Week 6 (Feb 27) — Steering Vectors
- Steering Language Models With Activation Engineering (2023)
- Alexander Matt Turner et al.
- https://arxiv.org/abs/2308.10248
Activation Addition (ActAdd): inference-time steering by adding activation-space directions computed from prompt pairs; foundational steering method.

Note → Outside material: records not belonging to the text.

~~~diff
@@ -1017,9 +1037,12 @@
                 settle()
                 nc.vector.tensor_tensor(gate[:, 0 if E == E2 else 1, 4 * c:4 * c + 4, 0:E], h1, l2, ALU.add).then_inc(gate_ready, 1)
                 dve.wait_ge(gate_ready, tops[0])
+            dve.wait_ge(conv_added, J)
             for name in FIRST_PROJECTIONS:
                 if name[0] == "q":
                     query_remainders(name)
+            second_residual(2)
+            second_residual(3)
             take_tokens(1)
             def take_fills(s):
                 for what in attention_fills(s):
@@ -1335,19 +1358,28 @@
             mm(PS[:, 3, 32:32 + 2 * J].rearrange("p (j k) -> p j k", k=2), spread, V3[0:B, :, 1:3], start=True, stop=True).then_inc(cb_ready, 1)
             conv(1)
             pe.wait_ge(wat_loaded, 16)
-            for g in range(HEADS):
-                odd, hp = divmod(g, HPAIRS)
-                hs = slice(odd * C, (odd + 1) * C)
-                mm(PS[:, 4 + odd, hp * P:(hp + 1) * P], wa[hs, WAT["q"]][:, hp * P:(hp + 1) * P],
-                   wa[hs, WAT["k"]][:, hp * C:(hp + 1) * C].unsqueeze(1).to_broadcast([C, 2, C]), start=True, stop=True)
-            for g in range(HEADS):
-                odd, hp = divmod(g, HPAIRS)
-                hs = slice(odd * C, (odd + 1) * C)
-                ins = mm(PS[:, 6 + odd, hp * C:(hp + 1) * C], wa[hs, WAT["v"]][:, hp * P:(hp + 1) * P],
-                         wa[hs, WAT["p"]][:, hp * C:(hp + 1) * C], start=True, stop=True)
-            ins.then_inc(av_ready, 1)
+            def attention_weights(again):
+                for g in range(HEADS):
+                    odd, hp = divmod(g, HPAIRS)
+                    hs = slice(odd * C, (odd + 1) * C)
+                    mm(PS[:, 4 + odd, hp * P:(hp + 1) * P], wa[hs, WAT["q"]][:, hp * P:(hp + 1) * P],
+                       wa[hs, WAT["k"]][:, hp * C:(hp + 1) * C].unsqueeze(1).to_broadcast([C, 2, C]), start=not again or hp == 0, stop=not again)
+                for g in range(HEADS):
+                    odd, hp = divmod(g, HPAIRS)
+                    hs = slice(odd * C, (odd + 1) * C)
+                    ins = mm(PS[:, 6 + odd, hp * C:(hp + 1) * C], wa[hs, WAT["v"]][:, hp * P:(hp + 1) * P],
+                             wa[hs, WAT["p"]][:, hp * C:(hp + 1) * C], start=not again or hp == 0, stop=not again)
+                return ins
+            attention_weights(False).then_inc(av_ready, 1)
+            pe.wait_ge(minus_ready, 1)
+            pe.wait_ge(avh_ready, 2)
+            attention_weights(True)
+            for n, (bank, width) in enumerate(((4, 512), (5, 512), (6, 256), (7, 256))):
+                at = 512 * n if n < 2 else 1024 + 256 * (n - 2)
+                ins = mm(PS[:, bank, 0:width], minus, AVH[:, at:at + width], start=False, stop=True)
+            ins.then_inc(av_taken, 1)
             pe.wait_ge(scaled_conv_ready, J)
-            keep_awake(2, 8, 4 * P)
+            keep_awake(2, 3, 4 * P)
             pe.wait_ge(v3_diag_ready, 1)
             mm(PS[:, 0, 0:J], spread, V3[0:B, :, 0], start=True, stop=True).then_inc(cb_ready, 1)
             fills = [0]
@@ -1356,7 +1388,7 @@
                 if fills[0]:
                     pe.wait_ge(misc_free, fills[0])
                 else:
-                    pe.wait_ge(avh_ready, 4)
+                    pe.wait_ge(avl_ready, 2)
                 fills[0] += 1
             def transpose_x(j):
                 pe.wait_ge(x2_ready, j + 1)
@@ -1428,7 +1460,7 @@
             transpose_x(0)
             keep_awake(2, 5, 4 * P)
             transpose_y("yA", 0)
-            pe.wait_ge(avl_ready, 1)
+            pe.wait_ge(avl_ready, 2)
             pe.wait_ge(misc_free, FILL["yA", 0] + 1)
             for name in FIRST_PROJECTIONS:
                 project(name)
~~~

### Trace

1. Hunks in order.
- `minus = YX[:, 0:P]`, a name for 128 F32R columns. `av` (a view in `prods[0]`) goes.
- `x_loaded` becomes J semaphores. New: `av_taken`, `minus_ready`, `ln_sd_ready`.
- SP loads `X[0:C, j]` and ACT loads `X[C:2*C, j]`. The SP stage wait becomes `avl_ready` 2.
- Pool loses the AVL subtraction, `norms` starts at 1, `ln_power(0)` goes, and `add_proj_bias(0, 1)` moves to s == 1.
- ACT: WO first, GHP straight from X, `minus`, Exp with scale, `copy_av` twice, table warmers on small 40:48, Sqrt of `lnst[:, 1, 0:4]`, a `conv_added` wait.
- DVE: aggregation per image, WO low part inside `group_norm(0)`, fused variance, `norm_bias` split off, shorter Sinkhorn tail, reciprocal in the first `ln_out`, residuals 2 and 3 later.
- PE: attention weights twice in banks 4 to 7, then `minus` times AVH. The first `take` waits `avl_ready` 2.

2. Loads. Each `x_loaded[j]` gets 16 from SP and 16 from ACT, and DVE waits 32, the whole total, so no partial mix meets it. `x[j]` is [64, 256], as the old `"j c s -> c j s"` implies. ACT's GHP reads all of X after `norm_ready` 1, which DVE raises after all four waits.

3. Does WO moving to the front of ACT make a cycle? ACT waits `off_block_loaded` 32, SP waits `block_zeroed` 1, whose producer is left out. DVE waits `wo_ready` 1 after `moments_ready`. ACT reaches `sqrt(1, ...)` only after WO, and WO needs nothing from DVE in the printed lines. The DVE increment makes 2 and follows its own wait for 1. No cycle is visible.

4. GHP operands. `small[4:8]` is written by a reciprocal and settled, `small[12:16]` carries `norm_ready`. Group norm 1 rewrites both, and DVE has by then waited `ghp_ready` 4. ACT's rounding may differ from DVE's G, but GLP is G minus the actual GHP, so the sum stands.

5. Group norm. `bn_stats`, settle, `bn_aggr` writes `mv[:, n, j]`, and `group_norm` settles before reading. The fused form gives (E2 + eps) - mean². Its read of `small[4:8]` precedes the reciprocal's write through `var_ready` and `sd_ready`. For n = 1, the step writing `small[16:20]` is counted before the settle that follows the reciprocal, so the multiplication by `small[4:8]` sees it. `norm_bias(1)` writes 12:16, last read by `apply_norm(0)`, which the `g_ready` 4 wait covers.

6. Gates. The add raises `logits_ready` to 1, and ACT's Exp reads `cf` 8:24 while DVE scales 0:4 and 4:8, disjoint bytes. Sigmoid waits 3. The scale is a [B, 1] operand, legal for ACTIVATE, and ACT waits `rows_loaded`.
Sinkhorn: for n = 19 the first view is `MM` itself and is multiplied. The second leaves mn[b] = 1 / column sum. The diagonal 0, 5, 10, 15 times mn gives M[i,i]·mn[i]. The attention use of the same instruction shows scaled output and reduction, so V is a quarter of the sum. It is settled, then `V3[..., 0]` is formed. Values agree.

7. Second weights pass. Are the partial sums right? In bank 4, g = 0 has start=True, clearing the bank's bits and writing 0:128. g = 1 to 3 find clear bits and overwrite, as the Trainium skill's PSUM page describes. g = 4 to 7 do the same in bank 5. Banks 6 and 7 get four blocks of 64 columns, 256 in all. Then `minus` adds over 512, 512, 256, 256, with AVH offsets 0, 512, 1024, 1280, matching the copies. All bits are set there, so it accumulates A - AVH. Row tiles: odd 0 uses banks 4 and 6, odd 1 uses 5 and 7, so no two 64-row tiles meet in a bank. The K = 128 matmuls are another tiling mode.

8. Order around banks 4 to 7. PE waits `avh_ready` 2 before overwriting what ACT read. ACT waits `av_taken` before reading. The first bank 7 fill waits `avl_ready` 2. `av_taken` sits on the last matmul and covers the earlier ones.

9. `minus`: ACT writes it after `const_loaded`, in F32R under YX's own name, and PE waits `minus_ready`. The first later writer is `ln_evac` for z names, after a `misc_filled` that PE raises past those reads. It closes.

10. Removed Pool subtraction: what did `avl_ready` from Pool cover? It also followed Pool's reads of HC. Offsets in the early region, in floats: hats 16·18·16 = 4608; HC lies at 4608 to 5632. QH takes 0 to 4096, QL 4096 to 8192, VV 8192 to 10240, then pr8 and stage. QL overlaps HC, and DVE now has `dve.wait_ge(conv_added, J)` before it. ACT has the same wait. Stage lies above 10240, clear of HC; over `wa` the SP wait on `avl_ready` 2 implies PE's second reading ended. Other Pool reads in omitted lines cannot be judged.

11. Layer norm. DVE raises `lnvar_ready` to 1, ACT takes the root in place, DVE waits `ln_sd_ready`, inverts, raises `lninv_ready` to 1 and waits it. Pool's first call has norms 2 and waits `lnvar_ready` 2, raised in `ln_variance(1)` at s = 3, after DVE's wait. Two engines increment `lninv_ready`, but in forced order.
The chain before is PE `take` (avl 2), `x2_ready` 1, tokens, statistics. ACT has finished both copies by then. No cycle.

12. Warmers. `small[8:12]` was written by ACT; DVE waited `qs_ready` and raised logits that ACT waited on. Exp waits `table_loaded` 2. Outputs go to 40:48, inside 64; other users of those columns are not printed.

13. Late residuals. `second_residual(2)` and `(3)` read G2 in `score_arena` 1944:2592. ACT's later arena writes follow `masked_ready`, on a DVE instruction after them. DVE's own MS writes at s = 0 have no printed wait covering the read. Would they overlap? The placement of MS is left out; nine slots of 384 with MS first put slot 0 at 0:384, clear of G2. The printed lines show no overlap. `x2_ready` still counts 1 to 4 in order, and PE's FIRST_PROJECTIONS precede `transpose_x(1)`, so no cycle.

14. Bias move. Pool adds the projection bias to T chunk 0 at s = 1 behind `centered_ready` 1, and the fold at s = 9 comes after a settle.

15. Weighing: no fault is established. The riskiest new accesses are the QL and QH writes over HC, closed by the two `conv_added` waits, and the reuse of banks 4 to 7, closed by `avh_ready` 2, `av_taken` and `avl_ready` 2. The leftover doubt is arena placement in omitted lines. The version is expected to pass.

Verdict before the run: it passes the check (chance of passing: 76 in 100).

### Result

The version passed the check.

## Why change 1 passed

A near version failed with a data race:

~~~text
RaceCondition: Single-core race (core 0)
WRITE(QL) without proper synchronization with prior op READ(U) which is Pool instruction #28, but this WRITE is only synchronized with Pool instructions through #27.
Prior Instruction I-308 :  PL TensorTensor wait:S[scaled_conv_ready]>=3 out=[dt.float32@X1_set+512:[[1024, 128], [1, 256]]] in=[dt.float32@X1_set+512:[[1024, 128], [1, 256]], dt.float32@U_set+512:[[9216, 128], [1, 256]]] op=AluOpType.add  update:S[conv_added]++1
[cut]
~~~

Week 7 (Mar 6) — Behavioral Directions and Internal State Variables
- Refusal in Language Models Is Mediated by a Single Direction (2024)
- Yoni Arditi, Neel Nanda et al.
- https://arxiv.org/abs/2406.11717
- Persona Vectors: Monitoring and Steering Model Behavior (2025)
- Anthropic Interpretability Team
- https://www.anthropic.com/research/persona-vectors
Together, these readings show how important model behaviors can be mediated by low-dimensional structure in activation space.
Week 8 (Mar 13) — Machine Unlearning
- TOFU: A Task of Fictitious Unlearning for LLMs (2024)
- Pratyush Maini et al.
- https://arxiv.org/abs/2401.06121
Benchmark and evaluation suite for LLM unlearning; studies what it would mean to behave as if certain data were never learned.
Week 9 (Mar 20) — Latent Knowledge
- Discovering Latent Knowledge in Language Models Without Supervision (ICLR 2023; arXiv 2022)
- Collin Burns et al.
- https://arxiv.org/abs/2212.03827
Extracts truth-related structure from activations to separate what models know from what they say.
Spring recess: Mar 23–27
Week 10 (Mar 31–Apr 3) — Causal Scrubbing
- Causal Scrubbing: A Method for Rigorously Testing Mechanistic Interpretability Hypotheses (2022)
- Lawrence Chan et al.
- https://www.alignmentforum.org/posts/JvZhhzycHu2Yd57RN/causal-scrubbing-a-method-for-rigorously-testing
Behavior-preserving resampling ablations as a way to test mechanistic hypotheses (interpretation as a falsifiable causal claim).
Week 11 (Apr 10) — Causal Abstractions
- Causal Abstraction: A Theoretical Foundation for Mechanistic Interpretability (2023–2025)
- Atticus Geiger et al.
- https://arxiv.org/abs/2301.04709
Develops formal criteria for when mechanistic explanations support valid higher-level causal abstractions, grounding interpretability claims in intervention semantics.
Week 12 (Apr 17) — Sparse Auto-encoders
- Towards Monosemanticity: Decomposing Language Models With Dictionary Learning (2023)
- Anthropic Interpretability Team
- https://transformer-circuits.pub/2023/monosemantic-features
Uses sparse dictionary learning to decompose MLP activations into interpretable, monosemantic features; foundational method for scalable mechanistic interpretability.
Week 13 (Apr 24) — Large-Scale Mechanistic Interpretability
- On the Biology of a Large Language Model (2025)
- Anthropic Interpretability Team
- https://www.anthropic.com/research/biology-of-a-large-language-model
Anthropic’s most ambitious attempt to construct detailed mechanistic explanations of a frontier language model, tracing behavior through features, circuits, and attribution graphs.
Part III: Limits
Week 14 (May 1) — Mesa-Optimization and Deceptive Alignment
- Risks from Learned Optimization in Advanced ML Systems (2019)
- Evan Hubinger et al.
- https://arxiv.org/abs/1906.01820
Classic paper on adversarial AI behavior and deceptive alignment.
Week 15 (May 8) — Deceptive Interpretability
- Deceptive Automated Interpretability: Language Models Coordinating to Fool Oversight Systems (2025)
- Simon Lermen, Mateusz Dziemian, Natalia Pérez-Campanero Antolín
- https://arxiv.org/abs/2504.07831
Shows how models/agents can produce deceptive explanations that evade automated interpretability-based oversight; stress-tests interpretability as safety infrastructure.
Expectations and Participation
Preparation
- Complete the assigned reading before each session
- Come prepared with questions, critiques, or connections to other work
Discussion
- Active participation is expected; the value of the group depends on collective engagement
- Discussions will focus on: What does this paper claim? How do we evaluate those claims? What are the implications for AI safety?